**Exercise prompt**
Return the run of lines below that opens with the line containing "5. Do the piece" and closes with the line containing "6. Small statistics.", keeping each one exact.

##### Data for review

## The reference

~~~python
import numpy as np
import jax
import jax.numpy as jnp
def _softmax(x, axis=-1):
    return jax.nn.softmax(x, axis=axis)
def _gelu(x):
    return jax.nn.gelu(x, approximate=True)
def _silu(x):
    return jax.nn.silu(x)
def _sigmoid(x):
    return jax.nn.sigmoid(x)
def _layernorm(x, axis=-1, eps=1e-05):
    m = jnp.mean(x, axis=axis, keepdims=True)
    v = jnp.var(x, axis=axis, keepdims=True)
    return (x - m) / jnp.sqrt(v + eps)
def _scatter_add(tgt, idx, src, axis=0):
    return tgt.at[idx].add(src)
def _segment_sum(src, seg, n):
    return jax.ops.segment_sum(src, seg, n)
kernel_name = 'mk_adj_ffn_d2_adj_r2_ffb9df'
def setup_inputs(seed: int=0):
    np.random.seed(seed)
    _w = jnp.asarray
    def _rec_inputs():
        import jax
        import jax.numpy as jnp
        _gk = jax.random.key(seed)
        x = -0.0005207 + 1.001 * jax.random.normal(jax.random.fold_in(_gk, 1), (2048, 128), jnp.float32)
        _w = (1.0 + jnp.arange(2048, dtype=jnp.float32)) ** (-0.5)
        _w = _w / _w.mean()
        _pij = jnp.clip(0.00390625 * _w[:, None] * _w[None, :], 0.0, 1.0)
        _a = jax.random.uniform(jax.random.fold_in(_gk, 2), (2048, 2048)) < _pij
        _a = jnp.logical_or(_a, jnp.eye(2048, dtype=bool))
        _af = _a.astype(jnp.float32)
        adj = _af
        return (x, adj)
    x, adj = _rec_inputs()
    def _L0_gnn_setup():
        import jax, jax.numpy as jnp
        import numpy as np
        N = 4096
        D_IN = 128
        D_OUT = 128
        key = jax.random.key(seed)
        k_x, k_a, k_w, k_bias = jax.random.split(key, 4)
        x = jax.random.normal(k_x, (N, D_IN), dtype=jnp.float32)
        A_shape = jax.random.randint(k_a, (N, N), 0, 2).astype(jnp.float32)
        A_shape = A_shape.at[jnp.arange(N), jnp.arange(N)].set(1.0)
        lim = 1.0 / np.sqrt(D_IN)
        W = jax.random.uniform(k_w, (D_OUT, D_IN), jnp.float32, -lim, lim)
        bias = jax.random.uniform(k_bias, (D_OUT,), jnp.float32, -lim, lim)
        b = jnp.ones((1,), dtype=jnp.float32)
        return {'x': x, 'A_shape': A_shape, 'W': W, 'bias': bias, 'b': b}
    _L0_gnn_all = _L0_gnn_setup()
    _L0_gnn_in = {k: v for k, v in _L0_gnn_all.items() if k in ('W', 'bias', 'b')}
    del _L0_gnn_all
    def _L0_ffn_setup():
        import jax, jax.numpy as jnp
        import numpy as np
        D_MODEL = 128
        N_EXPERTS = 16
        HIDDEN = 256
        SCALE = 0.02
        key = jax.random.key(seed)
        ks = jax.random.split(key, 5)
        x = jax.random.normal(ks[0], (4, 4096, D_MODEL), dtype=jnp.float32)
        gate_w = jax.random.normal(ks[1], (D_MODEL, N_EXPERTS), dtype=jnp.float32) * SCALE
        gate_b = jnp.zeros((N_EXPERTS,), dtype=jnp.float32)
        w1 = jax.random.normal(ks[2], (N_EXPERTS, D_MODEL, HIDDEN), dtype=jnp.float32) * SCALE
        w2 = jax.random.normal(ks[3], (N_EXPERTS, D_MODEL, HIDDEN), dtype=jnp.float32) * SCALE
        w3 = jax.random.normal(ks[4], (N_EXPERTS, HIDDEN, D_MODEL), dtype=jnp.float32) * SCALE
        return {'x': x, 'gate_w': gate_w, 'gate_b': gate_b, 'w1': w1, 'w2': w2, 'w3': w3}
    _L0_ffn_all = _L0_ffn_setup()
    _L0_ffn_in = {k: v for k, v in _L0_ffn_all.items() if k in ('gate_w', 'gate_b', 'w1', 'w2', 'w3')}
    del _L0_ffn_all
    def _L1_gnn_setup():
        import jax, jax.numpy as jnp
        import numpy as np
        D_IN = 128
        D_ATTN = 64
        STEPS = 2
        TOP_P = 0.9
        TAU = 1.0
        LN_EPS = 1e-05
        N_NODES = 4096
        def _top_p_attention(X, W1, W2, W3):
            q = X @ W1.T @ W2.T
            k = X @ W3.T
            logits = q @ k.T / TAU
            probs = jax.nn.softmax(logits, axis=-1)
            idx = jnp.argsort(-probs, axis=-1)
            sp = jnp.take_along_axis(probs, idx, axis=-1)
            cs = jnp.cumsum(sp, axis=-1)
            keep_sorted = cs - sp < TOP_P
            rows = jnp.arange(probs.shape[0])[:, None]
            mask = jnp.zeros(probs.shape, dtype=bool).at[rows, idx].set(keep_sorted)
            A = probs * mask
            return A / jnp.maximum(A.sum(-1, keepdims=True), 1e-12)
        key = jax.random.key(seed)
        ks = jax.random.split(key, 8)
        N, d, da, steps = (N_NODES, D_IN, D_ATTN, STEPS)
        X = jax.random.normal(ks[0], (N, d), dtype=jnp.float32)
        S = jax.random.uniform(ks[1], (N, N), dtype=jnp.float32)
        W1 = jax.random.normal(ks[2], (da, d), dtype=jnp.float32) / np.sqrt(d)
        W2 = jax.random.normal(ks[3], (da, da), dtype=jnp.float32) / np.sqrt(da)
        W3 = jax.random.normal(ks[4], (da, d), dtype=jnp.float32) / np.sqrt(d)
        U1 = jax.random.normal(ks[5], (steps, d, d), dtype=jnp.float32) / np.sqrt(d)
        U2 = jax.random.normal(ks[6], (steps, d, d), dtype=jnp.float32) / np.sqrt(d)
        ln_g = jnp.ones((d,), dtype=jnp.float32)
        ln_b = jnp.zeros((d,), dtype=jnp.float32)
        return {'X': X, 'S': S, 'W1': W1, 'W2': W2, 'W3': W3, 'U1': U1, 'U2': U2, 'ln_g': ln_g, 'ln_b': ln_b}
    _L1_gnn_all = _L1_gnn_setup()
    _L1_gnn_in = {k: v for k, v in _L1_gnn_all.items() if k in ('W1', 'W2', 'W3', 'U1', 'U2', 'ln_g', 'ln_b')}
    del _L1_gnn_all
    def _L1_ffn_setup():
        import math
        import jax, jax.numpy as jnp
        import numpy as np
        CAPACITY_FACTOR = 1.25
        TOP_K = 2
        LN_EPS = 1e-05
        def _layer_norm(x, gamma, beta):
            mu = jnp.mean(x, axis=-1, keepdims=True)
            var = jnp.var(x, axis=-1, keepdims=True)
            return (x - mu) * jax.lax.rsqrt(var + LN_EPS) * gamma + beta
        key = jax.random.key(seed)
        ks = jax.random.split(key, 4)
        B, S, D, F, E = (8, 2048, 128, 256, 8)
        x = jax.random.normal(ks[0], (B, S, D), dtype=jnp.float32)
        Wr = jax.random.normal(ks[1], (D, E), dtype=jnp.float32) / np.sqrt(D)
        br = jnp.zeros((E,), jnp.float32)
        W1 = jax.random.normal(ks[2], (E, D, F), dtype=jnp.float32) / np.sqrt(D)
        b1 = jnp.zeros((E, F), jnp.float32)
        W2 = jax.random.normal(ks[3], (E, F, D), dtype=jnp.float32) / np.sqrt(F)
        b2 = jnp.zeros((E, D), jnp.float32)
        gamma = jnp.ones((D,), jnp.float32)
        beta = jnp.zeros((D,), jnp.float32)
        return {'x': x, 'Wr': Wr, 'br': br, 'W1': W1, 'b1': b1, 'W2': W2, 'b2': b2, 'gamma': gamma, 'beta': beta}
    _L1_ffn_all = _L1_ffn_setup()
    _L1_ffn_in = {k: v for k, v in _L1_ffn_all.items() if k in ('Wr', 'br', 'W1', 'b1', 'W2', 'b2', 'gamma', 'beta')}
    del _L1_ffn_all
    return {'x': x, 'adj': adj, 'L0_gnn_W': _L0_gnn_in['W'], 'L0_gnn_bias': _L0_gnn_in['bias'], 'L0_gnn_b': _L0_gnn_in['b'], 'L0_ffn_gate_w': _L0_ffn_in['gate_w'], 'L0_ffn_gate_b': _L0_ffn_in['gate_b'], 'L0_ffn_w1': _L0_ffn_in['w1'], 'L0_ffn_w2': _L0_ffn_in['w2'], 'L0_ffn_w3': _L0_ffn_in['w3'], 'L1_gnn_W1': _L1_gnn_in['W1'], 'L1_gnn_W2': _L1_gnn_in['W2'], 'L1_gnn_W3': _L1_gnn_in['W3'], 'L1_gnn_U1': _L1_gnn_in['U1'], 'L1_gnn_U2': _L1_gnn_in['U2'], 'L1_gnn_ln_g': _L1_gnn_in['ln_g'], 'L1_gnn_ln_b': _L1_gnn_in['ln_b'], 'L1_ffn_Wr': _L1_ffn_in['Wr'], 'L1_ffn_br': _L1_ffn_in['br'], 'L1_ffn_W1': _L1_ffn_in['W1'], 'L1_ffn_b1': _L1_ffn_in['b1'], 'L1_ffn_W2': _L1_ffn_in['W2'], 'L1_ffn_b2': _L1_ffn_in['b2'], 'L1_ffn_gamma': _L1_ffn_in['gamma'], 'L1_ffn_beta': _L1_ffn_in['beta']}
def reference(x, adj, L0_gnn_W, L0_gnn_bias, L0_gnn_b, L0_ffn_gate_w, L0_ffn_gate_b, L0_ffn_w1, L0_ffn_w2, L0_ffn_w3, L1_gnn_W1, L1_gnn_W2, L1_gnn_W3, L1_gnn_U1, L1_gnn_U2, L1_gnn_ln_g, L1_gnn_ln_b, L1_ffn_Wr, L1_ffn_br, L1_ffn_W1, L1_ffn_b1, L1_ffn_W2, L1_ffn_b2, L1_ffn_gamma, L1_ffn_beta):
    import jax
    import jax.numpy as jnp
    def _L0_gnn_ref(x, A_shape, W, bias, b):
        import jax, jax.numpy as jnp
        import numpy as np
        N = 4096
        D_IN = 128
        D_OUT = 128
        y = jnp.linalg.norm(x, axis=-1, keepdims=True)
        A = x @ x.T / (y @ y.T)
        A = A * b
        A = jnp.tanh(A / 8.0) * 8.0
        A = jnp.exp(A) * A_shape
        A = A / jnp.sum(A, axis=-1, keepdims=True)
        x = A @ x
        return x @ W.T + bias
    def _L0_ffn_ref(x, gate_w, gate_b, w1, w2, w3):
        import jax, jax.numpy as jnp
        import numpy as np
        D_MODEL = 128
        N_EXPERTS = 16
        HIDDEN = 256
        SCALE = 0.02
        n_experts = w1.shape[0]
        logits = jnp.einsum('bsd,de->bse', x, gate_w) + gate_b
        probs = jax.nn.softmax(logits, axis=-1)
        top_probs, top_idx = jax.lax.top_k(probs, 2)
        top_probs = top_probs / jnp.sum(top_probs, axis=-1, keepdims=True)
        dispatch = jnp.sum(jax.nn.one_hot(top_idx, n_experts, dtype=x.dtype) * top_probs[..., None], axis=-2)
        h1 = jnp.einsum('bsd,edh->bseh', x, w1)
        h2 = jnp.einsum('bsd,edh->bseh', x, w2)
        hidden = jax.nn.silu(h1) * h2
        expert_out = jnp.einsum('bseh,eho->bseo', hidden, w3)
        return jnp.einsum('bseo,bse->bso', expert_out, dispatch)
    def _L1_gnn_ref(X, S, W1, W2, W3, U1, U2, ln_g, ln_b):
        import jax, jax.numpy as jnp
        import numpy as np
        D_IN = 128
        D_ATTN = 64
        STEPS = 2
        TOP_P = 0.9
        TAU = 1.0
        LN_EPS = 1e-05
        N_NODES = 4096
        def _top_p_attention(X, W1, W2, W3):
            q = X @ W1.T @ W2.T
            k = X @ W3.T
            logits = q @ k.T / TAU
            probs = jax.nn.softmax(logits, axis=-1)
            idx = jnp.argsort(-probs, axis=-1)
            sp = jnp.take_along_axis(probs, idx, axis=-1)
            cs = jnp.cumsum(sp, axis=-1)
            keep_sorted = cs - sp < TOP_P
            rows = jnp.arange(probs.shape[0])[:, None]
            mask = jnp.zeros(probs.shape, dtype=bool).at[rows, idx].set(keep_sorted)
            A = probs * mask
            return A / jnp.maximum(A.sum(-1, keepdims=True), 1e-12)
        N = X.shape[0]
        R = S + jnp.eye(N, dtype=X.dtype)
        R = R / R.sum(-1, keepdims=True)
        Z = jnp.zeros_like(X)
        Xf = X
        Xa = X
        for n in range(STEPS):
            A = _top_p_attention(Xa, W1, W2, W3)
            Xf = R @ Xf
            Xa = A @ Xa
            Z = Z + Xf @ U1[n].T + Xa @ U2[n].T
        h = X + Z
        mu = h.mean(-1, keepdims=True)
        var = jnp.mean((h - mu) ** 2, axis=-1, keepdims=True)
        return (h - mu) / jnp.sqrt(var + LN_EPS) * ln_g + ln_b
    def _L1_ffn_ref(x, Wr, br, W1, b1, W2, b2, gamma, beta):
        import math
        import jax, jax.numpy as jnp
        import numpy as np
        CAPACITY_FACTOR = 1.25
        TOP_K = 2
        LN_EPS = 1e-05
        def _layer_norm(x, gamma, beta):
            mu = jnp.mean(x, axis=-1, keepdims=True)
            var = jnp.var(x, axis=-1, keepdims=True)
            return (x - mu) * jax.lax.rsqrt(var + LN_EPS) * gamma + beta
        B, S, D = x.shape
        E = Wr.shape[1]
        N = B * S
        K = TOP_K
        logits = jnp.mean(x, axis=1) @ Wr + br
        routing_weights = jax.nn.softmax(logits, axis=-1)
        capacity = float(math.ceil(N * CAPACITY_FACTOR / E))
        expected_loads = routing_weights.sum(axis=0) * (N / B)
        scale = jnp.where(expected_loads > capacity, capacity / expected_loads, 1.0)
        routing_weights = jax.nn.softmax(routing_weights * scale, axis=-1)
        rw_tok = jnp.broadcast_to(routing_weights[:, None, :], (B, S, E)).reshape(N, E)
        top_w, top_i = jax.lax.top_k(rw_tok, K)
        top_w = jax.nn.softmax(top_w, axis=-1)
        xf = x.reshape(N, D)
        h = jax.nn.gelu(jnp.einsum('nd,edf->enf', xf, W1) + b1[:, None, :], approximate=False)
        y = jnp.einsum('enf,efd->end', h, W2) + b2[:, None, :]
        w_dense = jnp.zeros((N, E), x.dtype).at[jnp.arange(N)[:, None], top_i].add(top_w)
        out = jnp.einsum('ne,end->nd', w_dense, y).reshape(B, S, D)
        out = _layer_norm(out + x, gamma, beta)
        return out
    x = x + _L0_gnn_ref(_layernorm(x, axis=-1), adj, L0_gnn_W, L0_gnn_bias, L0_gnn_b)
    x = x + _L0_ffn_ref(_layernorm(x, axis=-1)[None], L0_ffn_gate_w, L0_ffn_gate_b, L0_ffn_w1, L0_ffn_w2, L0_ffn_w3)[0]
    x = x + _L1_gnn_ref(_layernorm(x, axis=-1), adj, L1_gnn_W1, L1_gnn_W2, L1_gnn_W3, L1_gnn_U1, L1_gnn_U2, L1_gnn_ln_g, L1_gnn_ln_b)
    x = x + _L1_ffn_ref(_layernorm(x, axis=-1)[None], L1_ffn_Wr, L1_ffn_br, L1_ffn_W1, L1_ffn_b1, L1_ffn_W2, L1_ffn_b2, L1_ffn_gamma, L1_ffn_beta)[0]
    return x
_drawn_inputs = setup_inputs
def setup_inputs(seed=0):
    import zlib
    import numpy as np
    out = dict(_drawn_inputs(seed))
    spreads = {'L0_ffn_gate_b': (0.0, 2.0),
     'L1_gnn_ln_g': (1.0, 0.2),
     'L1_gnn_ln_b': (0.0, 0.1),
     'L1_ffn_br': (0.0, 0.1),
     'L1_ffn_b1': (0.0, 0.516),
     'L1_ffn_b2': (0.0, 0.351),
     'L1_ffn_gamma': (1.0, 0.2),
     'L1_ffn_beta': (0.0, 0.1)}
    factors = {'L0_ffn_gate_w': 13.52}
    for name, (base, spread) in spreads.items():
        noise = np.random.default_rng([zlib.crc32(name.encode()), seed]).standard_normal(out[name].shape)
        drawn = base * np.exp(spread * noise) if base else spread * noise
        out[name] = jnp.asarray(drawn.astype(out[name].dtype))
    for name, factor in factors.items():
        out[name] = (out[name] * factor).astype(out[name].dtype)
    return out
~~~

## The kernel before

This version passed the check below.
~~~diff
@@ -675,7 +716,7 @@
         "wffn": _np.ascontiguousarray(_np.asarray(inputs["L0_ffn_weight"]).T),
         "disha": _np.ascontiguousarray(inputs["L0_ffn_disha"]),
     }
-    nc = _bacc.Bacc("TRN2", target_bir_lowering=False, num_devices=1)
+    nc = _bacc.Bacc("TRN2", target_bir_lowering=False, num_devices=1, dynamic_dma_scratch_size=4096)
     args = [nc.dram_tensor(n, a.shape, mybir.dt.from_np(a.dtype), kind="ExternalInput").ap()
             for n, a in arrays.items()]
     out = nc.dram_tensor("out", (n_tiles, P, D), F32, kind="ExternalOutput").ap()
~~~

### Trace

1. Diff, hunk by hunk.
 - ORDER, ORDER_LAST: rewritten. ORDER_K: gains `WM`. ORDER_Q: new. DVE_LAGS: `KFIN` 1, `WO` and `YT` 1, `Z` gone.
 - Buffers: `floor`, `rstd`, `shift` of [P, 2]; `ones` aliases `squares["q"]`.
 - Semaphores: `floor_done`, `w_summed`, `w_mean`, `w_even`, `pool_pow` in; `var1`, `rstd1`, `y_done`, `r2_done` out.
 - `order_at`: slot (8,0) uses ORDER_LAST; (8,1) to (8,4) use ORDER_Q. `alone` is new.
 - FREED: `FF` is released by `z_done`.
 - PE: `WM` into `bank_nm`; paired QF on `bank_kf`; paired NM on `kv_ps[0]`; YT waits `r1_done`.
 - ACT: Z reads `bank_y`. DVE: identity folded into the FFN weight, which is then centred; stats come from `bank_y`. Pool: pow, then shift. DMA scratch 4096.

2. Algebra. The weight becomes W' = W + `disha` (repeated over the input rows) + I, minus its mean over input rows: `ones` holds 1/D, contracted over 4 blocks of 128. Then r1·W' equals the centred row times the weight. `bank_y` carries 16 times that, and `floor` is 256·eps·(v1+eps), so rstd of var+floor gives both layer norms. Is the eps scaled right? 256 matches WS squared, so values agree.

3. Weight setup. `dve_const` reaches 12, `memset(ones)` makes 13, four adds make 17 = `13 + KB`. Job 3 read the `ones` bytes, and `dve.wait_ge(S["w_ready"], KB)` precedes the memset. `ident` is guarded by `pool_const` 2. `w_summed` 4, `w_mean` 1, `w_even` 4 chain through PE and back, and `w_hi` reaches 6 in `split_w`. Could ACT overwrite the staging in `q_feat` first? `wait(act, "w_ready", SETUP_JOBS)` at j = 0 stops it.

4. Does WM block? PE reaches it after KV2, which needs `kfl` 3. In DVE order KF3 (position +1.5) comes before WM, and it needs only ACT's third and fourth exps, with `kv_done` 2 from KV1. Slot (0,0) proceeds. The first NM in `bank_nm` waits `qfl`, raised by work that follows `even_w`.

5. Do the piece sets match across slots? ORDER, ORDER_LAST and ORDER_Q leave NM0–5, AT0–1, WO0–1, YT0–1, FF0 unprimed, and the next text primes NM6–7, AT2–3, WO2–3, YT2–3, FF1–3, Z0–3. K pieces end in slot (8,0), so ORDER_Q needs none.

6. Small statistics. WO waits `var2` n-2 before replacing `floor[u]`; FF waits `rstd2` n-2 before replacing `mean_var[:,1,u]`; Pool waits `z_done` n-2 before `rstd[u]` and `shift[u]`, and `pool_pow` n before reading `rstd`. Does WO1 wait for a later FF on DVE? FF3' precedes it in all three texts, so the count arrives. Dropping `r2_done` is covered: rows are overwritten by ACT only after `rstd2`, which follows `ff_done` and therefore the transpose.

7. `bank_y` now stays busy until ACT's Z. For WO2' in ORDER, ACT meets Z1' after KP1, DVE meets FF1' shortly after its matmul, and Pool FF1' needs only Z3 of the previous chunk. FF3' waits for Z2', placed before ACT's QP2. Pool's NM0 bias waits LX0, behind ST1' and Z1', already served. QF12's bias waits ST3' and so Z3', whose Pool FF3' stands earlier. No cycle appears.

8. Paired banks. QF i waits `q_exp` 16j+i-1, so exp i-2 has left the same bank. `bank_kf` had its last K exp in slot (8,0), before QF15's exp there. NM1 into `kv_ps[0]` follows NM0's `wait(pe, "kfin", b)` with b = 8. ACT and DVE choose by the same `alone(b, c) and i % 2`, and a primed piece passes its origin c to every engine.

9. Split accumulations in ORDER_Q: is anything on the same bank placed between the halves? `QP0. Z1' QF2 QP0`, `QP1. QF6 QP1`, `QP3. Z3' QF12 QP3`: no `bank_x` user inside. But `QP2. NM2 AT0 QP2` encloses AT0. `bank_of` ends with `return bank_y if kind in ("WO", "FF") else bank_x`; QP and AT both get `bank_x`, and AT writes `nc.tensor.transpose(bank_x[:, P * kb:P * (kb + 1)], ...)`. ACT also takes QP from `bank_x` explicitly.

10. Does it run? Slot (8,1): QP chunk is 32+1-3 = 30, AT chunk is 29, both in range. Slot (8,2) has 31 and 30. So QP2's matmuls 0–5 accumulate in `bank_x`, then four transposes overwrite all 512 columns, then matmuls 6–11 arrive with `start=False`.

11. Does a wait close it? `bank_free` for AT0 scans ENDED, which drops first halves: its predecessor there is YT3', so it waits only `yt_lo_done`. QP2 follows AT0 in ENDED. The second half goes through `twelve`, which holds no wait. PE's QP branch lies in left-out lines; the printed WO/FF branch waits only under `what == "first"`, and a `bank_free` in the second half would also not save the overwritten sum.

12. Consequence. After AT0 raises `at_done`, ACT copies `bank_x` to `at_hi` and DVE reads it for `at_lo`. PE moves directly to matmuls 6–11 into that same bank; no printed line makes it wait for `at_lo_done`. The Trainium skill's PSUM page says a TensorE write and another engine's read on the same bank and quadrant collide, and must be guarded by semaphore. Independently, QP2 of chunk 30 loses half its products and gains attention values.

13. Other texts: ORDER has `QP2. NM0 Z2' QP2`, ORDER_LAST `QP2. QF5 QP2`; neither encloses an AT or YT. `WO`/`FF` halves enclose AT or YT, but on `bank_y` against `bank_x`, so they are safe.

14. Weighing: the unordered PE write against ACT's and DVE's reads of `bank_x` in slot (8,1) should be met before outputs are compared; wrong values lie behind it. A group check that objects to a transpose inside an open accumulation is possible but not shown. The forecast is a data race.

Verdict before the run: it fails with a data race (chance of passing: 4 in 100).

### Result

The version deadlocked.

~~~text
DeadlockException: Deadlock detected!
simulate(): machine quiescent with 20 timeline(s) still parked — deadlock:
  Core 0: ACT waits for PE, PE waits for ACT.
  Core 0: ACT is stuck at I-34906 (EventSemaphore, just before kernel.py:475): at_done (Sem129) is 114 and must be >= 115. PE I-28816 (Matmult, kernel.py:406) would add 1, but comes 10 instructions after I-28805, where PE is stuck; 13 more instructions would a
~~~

##########

**Solved exercise**
5. Do the piece sets match across slots? ORDER, ORDER_LAST and ORDER_Q leave NM0–5, AT0–1, WO0–1, YT0–1, FF0 unprimed, and the next text primes NM6–7, AT2–3, WO2–3, YT2–3, FF1–3, Z0–3. K pieces end in slot (8,0), so ORDER_Q needs none.

6. Small statistics. WO waits `var2` n-2 before replacing `floor[u]`; FF waits `rstd2` n-2 before replacing `mean_var[:,1,u]`; Pool waits `z_done` n-2 before `rstd[u]` and `shift[u]`, and `pool_pow` n before reading `rstd`. Does WO1 wait for a later FF on DVE? FF3' precedes it in all three texts, so the count arrives. Dropping `r2_done` is covered: rows are overwritten by ACT only after `rstd2`, which follows `ff_done` and therefore the transpose.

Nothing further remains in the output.